"Hoffman-HauntedHumans" - читать интересную книгу автора (Hoffman Abbie)


Before she could get started on another topic, D.J. said, "I've got to get
inside and make dinner. I'm tired."

"'Course you are, not enough fresh air, too much television, and improper
nutrition." Afra waved her hand in a shooing motion. D.J. escaped. She checked
her mailbox, afraid. She'd signed up here as D.J. Hand, and had paid to keep her
number unlisted.

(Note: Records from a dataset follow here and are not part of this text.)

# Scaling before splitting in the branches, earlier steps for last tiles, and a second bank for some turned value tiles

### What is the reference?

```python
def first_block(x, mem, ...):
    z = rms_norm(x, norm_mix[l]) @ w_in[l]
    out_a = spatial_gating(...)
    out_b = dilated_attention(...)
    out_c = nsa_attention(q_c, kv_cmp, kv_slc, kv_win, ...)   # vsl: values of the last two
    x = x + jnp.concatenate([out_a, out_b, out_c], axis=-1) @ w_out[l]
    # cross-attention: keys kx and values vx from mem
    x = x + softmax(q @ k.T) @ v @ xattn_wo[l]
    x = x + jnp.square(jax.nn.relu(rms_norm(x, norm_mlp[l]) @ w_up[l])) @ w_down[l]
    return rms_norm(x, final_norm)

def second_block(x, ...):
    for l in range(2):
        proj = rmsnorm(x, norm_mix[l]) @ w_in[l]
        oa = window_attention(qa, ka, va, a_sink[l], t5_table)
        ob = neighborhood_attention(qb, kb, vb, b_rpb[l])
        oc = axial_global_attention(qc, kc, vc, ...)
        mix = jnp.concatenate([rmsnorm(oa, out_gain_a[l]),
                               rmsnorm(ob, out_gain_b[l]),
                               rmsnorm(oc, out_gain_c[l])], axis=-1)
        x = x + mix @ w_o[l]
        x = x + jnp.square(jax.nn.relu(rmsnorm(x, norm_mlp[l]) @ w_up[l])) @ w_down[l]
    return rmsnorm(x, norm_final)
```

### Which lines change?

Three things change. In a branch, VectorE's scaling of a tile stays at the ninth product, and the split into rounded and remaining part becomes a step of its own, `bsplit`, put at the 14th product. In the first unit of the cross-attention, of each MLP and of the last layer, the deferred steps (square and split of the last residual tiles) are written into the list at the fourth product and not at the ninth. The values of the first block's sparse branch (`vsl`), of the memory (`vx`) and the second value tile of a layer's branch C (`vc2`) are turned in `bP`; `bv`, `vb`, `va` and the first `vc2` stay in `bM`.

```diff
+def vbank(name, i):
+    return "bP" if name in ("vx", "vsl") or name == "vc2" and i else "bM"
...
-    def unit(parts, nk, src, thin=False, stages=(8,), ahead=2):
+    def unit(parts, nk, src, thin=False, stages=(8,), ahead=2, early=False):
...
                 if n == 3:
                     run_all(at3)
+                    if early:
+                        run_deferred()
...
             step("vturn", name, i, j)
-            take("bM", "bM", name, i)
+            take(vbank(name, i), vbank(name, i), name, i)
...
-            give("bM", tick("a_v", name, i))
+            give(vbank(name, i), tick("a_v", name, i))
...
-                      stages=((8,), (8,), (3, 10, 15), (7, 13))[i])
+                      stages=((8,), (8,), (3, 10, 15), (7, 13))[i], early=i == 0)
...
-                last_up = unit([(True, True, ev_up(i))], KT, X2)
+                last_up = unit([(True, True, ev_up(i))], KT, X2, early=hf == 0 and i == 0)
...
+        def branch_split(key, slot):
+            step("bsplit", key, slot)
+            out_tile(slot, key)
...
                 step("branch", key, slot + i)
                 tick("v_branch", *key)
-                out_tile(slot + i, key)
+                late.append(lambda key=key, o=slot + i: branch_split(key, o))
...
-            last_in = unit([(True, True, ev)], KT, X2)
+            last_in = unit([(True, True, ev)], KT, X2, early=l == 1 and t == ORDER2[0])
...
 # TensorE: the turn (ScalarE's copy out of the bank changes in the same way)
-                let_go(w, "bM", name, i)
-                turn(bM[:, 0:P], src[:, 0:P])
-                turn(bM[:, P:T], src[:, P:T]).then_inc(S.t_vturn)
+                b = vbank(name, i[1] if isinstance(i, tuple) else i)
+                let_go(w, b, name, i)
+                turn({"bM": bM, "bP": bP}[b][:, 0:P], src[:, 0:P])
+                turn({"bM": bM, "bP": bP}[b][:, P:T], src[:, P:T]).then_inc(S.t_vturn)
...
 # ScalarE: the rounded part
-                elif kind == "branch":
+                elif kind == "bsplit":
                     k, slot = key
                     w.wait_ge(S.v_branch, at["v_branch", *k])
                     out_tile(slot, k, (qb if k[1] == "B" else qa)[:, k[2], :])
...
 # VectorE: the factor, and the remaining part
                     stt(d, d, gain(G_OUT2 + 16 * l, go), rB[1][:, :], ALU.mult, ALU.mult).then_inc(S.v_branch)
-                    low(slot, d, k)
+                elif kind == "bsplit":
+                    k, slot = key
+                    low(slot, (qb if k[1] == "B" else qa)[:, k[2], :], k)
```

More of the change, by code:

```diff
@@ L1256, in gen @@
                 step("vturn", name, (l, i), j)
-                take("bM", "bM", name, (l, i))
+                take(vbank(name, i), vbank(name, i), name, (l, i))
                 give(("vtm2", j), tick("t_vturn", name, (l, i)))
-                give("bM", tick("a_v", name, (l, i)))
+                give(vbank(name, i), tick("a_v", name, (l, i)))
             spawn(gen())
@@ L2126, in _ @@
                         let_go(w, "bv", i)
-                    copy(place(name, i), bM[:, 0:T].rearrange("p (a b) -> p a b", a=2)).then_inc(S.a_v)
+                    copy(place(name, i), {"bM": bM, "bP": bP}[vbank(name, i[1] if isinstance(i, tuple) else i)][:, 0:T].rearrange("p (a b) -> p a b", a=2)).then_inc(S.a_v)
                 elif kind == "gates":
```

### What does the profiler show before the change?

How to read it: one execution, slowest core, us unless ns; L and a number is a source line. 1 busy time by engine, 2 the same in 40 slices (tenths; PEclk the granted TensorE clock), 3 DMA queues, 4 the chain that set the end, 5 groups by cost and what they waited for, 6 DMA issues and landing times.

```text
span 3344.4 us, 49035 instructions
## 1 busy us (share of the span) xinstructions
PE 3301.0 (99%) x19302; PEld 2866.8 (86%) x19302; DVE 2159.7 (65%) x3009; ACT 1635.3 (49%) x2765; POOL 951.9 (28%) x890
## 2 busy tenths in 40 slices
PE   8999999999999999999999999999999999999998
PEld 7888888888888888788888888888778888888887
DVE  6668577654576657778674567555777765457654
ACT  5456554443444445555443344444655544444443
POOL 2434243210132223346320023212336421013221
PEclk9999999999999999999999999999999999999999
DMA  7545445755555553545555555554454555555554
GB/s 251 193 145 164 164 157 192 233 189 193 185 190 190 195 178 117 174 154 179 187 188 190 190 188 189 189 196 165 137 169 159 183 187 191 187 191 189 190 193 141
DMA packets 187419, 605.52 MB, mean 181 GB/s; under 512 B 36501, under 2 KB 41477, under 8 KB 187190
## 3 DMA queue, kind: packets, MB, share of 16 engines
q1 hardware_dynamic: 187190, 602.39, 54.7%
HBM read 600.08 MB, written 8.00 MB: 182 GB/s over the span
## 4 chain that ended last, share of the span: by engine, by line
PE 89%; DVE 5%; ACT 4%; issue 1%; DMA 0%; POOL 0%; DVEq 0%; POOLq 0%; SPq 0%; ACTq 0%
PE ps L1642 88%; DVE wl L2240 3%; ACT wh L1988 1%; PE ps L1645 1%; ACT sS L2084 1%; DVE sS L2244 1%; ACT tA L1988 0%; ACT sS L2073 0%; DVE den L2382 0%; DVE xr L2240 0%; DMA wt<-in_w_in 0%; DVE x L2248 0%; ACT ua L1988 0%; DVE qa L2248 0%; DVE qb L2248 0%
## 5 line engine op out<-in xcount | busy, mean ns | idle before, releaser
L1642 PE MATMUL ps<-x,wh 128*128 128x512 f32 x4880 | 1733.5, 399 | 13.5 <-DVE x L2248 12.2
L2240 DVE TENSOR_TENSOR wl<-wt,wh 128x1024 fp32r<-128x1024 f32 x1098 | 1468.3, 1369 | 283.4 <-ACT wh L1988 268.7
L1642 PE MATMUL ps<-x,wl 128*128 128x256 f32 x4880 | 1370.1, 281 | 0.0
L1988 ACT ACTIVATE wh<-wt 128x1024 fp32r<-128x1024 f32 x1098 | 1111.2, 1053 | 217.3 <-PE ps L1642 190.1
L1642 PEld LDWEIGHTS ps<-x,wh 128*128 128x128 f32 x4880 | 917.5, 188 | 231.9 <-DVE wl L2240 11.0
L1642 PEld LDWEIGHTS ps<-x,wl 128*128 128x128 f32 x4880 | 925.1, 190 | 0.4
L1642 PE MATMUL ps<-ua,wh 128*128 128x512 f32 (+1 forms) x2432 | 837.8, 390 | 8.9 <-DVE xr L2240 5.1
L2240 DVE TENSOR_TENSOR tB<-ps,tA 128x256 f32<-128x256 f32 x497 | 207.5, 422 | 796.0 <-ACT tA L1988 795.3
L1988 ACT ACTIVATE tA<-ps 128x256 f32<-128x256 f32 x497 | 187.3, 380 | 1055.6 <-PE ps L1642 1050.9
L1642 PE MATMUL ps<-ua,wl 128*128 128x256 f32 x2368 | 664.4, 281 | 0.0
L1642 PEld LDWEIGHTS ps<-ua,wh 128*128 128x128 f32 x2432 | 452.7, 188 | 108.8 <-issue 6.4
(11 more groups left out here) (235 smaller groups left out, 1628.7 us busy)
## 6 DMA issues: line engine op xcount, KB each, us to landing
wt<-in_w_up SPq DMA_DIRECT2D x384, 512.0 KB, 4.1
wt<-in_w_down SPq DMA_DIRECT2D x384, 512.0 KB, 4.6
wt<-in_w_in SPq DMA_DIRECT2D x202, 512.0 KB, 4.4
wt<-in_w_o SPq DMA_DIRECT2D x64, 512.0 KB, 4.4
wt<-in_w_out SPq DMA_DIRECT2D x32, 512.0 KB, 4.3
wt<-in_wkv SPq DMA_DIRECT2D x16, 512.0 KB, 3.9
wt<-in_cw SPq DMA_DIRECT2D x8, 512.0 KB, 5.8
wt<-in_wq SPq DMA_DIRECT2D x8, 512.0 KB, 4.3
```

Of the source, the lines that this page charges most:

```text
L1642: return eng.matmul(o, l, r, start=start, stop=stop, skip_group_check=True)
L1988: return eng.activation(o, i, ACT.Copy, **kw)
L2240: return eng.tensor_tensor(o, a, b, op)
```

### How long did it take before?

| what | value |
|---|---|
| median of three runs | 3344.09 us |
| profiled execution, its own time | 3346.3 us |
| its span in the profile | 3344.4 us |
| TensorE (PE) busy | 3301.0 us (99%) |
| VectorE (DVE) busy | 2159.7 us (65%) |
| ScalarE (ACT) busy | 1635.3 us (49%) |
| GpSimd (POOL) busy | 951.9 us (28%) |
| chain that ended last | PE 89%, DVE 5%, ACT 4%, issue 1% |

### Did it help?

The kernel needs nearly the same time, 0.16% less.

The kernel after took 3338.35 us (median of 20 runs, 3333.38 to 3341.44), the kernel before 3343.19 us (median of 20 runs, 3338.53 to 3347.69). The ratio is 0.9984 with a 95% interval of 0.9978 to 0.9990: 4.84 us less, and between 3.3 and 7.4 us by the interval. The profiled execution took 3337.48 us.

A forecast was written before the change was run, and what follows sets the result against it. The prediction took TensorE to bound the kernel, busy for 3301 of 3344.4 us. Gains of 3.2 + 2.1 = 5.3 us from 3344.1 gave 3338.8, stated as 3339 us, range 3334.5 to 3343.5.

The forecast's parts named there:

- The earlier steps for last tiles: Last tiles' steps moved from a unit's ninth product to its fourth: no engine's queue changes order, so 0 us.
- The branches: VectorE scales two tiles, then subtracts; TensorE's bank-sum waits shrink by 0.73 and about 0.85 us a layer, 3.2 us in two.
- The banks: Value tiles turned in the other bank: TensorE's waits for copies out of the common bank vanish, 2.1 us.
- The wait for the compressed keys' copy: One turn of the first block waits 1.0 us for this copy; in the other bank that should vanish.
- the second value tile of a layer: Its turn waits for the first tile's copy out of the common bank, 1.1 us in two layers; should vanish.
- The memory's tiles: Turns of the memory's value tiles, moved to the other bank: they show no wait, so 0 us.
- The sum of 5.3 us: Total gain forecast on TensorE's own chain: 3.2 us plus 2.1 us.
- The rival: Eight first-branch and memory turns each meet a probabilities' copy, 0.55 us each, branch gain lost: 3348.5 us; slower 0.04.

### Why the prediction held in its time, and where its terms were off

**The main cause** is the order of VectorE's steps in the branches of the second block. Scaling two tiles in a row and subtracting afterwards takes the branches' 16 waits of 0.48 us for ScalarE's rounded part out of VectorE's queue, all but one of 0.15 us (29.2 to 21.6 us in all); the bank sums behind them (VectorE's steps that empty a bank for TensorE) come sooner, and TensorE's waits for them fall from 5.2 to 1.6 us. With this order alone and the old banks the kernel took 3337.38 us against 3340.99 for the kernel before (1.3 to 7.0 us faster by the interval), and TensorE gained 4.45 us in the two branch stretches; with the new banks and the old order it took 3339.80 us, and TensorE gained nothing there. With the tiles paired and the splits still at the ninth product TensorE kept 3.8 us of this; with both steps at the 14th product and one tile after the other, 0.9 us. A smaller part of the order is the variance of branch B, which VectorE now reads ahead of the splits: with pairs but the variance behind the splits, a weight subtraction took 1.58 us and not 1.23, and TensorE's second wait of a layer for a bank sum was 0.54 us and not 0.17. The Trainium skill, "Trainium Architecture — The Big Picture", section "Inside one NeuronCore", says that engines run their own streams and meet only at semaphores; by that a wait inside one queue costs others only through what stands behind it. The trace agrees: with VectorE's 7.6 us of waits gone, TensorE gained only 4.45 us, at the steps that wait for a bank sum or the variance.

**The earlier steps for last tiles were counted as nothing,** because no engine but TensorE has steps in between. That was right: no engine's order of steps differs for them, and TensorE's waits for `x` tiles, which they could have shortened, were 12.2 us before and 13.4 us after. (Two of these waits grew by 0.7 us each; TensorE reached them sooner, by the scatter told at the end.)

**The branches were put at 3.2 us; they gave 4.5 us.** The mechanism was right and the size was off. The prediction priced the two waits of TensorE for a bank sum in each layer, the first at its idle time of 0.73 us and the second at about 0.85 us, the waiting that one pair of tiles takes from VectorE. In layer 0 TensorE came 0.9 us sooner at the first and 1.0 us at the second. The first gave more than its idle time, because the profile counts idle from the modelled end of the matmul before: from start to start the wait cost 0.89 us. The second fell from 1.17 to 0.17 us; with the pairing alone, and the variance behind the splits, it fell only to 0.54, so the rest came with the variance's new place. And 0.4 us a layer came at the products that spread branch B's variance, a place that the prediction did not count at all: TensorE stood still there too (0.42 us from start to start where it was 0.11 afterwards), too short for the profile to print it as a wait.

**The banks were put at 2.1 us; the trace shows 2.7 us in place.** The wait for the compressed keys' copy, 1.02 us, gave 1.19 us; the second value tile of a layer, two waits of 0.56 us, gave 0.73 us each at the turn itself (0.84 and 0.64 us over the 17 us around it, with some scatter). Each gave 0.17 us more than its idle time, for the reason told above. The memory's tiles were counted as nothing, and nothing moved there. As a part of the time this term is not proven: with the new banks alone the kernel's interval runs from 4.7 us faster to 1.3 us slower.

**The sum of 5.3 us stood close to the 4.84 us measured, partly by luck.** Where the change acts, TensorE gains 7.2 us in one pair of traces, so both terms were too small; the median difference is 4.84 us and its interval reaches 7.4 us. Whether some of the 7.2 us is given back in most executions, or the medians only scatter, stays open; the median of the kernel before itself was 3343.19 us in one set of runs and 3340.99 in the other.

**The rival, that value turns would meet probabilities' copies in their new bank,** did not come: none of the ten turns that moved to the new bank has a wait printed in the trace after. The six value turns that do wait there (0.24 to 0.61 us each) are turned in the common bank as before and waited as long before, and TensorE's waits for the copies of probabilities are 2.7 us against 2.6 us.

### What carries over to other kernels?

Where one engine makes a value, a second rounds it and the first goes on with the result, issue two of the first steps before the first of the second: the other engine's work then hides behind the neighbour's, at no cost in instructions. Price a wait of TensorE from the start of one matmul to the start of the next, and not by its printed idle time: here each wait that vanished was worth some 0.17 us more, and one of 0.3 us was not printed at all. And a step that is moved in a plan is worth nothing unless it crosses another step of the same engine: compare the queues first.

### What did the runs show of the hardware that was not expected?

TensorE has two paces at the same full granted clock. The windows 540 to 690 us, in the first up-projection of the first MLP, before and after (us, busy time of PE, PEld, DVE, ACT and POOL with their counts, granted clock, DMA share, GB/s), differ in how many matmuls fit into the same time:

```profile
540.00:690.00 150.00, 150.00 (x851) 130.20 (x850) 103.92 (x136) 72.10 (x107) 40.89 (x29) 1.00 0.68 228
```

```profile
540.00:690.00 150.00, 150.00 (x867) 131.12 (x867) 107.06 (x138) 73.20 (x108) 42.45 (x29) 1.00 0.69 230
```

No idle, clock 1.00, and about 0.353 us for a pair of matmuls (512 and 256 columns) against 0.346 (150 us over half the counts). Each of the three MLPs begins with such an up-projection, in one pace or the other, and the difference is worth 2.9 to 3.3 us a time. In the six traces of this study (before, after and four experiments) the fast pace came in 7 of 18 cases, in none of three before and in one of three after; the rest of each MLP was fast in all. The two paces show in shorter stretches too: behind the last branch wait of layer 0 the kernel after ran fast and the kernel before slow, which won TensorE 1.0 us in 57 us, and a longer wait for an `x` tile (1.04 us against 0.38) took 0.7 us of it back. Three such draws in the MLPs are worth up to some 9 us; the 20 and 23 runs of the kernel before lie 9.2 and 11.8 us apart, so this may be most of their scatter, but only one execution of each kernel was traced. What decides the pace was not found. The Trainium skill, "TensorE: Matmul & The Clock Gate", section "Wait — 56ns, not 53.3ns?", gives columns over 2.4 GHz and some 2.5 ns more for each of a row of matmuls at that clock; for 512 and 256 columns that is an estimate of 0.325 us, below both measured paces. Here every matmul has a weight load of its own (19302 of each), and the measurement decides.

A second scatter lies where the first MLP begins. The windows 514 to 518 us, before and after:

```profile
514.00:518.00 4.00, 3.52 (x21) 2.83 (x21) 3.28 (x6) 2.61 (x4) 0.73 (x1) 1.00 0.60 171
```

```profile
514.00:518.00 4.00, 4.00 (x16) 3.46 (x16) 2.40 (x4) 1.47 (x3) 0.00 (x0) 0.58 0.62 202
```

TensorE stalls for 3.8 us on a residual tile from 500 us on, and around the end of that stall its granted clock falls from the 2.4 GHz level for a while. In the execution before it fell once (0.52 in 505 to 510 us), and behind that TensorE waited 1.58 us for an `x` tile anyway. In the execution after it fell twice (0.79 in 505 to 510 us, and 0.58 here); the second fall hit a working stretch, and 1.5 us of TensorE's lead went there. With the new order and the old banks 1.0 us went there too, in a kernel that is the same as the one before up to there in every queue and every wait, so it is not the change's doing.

But if Chase could track her to her job, he could track her to
her home.

The only thing in her mailbox was the fall catalog for Community Education. She
carried it upstairs to her second floor apartment, feeling relieved when she had
fastened the chain from the inside.

Then she turned around to face her studio apartment and saw the writing on the
wall. Red spraypaint, right across her Van Gogh and Rembrandt art prints. "Only
you can purify me. Only through your blood will I be saved.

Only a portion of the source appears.